Wohnt da Gott?
"Andere Länder - andere Sitten" denke ich mir, als ich in der Kathedrale von Sevilla vor dem vergoldeten Hauptaltar stehe. Das Ding erschlägt mich allein optisch schon aus der Ferne. Meine Frau steht fasziniert neben mir, bewundert jedes Detail. Alles ist so riesig, dass wir für den Rundgang eine knappe Stunde brauchen. Wohnt hier Gott?
Platz wäre in dem riesigen Gewölbe wohl. Allein die Sakristei ist größer als manche Kirche in Burgdorf. Unzählige Gebete sind von hier aus an ihn gerichtet worden. Noch mehr aus dem Kirchenschiff - Sonntags, bestimmt aber auch unter der Woche, wenn außerhalb der Mauern das geschäftige Treiben tobt.
"Am siebten Tag ruhte Gott von allen seinen Werken" (1 Mose 2,2) erzählt die Bibel vom ersten Tag des Menschen. In der Ruhe liegt bekanntlich die Kraft.
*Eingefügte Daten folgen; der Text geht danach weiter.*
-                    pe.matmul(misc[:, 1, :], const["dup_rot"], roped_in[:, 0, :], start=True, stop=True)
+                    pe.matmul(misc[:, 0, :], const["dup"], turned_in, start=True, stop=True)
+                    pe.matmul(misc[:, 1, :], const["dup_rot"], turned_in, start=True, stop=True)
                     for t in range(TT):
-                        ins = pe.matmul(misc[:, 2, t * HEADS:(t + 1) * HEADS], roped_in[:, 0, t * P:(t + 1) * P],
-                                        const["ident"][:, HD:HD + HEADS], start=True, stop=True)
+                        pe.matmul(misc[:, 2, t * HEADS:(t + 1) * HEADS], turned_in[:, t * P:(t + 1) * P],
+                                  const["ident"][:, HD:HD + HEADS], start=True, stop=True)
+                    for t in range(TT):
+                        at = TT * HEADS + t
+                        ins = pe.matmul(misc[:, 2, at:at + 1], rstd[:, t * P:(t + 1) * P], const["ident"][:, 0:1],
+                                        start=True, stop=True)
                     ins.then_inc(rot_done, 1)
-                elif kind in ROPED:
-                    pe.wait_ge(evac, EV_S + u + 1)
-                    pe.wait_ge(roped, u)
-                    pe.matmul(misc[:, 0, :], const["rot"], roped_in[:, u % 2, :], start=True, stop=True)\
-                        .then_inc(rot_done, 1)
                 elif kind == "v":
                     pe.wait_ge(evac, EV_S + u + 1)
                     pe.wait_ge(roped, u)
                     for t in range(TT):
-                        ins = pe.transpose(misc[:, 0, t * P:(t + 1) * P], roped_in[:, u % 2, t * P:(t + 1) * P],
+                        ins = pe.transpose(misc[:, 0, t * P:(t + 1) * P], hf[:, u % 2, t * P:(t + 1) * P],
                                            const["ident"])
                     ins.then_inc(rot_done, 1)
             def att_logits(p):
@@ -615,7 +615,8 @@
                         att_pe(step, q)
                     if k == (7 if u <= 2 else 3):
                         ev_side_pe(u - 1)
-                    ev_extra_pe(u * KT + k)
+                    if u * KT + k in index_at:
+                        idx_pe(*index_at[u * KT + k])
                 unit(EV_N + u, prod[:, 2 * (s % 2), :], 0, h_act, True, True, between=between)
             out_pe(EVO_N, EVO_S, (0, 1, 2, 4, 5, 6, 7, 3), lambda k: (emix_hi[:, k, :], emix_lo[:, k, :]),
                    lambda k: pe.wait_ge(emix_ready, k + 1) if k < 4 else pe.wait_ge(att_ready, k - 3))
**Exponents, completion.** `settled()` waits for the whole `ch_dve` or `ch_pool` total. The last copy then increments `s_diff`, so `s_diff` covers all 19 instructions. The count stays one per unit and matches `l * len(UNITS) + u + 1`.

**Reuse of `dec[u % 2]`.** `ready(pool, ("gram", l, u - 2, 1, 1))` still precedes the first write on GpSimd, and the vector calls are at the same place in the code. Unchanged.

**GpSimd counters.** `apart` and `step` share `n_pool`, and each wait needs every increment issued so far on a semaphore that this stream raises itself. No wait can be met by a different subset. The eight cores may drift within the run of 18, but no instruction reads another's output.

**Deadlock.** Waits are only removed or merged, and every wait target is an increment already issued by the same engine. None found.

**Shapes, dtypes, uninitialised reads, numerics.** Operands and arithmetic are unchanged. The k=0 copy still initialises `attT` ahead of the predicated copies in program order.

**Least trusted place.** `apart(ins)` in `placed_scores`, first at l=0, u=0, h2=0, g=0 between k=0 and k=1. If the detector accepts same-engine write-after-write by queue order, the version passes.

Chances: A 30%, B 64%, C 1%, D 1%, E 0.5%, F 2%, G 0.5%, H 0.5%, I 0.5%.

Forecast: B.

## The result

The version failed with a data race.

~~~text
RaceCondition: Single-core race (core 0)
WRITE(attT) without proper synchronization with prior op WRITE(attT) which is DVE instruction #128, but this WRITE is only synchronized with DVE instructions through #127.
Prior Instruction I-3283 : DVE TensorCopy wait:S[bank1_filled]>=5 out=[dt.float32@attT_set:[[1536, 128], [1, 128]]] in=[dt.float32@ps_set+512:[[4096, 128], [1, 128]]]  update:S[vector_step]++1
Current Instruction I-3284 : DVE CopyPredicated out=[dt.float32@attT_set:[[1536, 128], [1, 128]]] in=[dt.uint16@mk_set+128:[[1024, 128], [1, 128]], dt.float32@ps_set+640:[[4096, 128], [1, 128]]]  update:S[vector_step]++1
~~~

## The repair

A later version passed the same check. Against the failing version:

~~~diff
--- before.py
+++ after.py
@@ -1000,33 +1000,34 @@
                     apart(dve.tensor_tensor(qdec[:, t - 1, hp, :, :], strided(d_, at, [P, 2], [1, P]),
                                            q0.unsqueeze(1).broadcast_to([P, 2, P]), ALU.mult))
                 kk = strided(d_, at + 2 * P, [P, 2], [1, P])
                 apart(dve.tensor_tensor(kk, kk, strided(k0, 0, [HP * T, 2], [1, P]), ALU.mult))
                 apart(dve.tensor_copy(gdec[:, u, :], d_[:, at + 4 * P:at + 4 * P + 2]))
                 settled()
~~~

Vor allem, wenn diese Ruhe nun im Sommer wohlverdient im Urlaub stattfindet. Wohnt da Gott? In der Ruhe abseits von allem Tagesgeschäft? Das wäre ein Feierabendgott. Klingt für mich besser als ein Gott der reinen Gewinnorientierung.
Unser Gott ist überall. Ob wir daheim sind oder im Urlaub, spielt keine Rolle. Vielleicht ist es aber manchmal leichter, ihm dann zu begegnen, wenn ein wenig Ruhe eingekehrt ist, eine fremde Kirche als Ausflugsziel lockt. Oder sogar das Angebot der Kirche am Urlaubsort. Manchmal reicht auch einfach der weite Blick von einem Berg oder auf die Wellen am Strand.
Und ich behaupte, er zeigt sich sogar dann, wenn mal wieder ein vergoldeter Hauptaltar bis in den Himmel ragt.